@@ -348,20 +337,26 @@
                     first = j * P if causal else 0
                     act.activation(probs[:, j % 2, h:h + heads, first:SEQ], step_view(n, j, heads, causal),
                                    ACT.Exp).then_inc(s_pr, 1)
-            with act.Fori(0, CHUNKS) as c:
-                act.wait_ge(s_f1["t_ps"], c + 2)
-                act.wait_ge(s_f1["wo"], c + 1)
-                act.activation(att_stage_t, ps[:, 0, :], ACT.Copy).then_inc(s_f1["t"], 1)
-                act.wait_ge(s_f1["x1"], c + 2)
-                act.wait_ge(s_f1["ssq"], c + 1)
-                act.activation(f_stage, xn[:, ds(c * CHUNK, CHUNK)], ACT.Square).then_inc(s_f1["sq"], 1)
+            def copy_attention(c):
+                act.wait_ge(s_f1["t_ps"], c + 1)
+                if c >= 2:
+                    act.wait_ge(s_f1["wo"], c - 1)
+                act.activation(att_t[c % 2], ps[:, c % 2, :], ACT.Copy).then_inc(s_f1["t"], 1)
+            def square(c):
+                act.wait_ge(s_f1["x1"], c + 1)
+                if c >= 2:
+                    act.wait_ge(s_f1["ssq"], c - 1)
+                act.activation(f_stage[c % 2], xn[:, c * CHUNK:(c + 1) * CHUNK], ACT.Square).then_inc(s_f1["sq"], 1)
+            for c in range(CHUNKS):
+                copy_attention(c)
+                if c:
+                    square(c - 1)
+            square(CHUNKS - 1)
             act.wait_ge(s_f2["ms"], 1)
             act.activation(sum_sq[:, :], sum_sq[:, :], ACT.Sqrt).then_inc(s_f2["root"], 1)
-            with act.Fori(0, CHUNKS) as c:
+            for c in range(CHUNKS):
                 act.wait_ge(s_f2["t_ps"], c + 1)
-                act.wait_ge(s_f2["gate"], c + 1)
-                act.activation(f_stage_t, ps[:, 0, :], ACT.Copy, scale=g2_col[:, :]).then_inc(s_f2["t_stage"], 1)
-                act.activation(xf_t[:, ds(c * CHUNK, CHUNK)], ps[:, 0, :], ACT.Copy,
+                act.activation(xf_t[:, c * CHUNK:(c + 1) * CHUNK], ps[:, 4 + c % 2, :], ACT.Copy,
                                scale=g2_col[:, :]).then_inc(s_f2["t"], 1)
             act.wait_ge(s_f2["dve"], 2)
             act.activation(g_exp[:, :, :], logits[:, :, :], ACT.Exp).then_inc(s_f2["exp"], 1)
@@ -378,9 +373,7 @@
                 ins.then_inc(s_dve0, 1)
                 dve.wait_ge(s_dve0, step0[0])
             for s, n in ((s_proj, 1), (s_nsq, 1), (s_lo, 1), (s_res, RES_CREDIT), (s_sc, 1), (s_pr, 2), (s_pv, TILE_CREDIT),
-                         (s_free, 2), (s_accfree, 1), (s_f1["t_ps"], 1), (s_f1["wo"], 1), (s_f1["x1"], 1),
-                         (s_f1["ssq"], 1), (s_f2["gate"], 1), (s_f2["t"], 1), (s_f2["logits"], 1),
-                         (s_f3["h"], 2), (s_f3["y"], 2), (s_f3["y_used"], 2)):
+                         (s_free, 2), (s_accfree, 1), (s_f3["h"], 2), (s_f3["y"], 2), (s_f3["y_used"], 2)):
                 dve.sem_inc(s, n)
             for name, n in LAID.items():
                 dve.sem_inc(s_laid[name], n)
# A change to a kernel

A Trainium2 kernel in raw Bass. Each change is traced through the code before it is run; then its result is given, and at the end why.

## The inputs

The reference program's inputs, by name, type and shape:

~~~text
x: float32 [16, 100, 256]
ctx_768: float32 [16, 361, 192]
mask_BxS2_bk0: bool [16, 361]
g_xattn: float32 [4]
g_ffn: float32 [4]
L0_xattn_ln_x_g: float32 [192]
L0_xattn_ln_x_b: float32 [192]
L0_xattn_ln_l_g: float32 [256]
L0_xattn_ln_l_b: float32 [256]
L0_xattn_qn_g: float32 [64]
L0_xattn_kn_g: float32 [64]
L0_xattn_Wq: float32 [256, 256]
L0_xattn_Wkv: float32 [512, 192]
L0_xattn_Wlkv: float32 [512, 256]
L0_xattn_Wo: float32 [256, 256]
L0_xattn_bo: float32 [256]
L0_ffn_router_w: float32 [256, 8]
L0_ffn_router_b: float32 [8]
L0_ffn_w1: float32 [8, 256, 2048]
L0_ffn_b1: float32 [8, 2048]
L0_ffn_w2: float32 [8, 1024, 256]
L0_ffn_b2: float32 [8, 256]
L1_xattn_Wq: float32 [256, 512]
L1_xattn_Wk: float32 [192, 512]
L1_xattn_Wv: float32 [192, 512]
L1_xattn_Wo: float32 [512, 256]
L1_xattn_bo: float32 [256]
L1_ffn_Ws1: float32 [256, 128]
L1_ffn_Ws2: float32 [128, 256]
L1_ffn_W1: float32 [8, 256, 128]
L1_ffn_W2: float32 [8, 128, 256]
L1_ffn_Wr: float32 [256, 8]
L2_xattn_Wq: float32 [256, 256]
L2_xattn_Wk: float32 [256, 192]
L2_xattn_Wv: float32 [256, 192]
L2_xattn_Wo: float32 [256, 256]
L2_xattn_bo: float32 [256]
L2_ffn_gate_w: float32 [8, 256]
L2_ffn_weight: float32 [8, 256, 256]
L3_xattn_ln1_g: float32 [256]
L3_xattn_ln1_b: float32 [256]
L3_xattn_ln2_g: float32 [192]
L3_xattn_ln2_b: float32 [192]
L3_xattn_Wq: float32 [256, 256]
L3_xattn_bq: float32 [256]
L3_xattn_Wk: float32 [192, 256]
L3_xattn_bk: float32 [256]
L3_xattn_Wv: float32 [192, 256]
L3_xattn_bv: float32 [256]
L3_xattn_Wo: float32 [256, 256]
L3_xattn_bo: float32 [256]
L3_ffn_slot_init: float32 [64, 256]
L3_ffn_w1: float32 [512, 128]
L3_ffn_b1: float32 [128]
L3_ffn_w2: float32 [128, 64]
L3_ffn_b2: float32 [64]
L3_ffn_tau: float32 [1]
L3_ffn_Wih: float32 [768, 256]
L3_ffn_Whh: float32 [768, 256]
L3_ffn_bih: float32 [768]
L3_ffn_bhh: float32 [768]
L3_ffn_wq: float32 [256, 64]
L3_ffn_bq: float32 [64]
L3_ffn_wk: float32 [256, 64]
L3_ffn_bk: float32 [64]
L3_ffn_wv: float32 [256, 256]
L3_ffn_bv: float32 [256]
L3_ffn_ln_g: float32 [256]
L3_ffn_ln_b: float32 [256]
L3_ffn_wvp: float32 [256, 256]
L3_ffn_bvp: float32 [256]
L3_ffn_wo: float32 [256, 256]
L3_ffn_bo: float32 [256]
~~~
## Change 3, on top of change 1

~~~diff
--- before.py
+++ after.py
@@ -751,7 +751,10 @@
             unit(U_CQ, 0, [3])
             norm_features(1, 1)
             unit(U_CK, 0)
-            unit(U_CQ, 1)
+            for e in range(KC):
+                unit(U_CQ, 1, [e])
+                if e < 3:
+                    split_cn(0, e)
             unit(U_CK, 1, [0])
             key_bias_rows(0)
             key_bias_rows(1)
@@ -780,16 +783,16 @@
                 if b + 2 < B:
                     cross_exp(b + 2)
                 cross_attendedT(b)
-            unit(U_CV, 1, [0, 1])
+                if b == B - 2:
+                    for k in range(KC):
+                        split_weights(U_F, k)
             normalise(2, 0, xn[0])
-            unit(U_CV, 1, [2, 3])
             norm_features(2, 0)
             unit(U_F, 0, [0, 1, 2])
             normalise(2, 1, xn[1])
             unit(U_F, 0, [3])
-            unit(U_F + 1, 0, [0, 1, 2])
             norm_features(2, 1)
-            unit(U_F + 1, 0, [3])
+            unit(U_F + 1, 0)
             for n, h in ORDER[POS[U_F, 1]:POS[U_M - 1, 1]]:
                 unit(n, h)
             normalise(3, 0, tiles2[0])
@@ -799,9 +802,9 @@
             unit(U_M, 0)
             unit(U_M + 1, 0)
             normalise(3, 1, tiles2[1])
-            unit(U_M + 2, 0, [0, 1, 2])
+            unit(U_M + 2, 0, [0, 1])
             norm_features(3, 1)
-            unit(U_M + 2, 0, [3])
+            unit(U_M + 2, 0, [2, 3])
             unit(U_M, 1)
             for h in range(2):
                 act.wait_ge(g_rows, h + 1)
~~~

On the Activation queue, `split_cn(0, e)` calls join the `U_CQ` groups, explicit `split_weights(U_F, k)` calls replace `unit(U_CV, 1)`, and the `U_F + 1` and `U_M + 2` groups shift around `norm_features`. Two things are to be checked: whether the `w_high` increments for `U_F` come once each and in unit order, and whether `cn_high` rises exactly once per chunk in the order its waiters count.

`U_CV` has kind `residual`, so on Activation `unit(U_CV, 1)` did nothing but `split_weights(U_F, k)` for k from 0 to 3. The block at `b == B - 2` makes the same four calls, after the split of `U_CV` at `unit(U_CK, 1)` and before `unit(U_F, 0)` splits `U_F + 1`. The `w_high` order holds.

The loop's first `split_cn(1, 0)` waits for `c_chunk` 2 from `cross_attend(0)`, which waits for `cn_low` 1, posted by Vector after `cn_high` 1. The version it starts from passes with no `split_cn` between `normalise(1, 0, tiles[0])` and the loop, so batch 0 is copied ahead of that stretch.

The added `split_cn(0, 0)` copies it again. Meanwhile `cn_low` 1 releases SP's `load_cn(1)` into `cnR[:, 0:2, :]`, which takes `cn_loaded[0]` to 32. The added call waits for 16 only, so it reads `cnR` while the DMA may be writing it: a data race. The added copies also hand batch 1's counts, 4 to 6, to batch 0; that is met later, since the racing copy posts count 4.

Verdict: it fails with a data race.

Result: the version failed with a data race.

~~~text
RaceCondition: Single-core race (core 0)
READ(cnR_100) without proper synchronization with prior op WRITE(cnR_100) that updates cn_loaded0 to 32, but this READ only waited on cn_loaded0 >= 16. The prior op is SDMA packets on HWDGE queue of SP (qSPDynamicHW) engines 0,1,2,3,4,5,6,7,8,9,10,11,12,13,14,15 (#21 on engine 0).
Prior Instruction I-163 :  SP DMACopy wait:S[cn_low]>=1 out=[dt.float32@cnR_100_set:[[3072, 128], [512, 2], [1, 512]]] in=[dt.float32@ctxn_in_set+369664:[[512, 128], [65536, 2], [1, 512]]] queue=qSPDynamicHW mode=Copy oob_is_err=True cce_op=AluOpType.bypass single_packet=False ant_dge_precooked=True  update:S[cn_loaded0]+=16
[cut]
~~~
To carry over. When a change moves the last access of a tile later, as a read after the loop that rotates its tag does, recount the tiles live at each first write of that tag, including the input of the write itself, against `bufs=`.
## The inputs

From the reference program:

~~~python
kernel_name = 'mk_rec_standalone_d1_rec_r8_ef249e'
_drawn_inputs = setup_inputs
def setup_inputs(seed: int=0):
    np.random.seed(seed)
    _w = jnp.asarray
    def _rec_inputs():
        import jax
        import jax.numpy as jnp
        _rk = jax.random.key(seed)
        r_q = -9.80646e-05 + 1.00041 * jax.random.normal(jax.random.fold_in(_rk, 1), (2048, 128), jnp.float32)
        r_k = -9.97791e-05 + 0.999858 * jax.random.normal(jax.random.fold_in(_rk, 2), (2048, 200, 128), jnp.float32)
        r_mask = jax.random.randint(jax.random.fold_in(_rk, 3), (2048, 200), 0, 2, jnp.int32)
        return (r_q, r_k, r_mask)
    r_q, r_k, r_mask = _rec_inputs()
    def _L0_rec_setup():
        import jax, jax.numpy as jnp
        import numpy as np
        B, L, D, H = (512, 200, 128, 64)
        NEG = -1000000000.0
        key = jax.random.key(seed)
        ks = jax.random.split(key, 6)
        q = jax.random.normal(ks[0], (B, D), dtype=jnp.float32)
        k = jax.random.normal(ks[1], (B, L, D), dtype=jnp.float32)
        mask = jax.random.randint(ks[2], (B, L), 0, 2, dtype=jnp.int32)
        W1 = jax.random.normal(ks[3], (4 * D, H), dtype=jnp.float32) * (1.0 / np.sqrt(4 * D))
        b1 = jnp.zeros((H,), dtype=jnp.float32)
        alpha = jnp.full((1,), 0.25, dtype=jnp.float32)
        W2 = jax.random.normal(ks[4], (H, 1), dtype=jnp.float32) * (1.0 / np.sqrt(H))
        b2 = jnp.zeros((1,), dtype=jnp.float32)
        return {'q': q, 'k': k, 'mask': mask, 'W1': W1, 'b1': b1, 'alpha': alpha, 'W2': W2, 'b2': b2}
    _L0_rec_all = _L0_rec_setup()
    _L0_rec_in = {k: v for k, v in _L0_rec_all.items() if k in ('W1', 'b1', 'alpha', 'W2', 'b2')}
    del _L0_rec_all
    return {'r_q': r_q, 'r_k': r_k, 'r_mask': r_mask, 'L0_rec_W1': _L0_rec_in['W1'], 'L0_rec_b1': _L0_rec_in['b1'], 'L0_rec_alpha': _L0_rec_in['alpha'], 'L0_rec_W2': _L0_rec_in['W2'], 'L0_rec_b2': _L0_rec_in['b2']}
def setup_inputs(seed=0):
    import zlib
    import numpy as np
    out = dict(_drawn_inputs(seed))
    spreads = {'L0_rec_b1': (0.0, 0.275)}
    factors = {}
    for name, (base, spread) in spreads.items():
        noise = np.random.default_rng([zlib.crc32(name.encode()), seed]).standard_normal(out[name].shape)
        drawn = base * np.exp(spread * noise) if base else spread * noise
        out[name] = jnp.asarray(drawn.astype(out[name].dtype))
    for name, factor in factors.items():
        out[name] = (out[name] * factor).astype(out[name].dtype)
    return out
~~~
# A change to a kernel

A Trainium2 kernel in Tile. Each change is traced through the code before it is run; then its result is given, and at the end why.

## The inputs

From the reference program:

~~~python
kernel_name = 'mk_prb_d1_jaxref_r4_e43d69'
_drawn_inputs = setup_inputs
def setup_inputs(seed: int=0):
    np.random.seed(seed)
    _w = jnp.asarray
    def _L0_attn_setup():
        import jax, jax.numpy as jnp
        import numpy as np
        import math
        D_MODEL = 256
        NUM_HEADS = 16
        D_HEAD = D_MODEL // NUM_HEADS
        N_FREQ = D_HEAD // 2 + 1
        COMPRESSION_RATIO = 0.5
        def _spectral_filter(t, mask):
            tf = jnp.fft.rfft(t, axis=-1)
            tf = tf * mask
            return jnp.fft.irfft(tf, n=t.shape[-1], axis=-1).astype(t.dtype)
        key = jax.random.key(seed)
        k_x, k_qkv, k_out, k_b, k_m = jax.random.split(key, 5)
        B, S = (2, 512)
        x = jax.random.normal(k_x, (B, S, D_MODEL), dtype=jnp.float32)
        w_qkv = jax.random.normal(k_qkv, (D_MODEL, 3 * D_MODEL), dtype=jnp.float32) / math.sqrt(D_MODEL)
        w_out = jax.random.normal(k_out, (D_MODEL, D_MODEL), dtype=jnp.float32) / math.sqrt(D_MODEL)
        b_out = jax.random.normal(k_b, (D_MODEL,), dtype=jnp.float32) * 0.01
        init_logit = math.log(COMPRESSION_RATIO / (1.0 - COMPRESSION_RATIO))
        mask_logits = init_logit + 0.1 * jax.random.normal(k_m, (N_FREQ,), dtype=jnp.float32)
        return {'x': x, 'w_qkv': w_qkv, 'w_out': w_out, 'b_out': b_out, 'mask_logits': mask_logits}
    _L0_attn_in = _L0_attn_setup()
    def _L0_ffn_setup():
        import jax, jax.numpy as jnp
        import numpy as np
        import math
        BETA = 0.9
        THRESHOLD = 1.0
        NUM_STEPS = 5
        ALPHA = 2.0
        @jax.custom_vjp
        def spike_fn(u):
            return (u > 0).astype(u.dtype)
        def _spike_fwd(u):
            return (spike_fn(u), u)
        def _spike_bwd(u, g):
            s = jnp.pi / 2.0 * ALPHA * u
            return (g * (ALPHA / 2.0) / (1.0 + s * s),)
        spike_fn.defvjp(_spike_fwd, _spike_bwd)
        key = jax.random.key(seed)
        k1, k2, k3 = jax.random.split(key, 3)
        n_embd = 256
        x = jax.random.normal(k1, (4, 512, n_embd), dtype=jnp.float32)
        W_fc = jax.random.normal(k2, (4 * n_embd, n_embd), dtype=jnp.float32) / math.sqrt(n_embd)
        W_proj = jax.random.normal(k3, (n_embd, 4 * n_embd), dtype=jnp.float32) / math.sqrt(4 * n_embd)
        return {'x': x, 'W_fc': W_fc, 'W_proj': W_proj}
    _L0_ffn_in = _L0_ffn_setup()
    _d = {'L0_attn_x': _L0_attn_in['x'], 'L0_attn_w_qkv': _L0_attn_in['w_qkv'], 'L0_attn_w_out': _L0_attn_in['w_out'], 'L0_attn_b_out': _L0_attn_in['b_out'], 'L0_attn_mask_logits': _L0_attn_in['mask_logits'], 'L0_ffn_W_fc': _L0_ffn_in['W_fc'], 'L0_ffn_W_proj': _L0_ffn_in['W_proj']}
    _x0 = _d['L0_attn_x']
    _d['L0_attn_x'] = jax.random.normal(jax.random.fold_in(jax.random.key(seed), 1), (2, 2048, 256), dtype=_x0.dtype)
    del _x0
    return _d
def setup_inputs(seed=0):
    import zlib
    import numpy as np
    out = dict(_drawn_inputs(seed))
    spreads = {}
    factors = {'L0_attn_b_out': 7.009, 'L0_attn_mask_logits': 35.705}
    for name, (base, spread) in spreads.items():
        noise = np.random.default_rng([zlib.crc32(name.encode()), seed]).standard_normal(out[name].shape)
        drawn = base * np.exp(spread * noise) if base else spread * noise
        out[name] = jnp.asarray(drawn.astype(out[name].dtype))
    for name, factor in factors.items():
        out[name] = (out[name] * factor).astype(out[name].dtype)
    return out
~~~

● ● ●

▸ Your instructions
Across the whole listing above, report each line that includes "zeros".

▸ Task response
        b1 = jnp.zeros((H,), dtype=jnp.float32)
        b2 = jnp.zeros((1,), dtype=jnp.float32)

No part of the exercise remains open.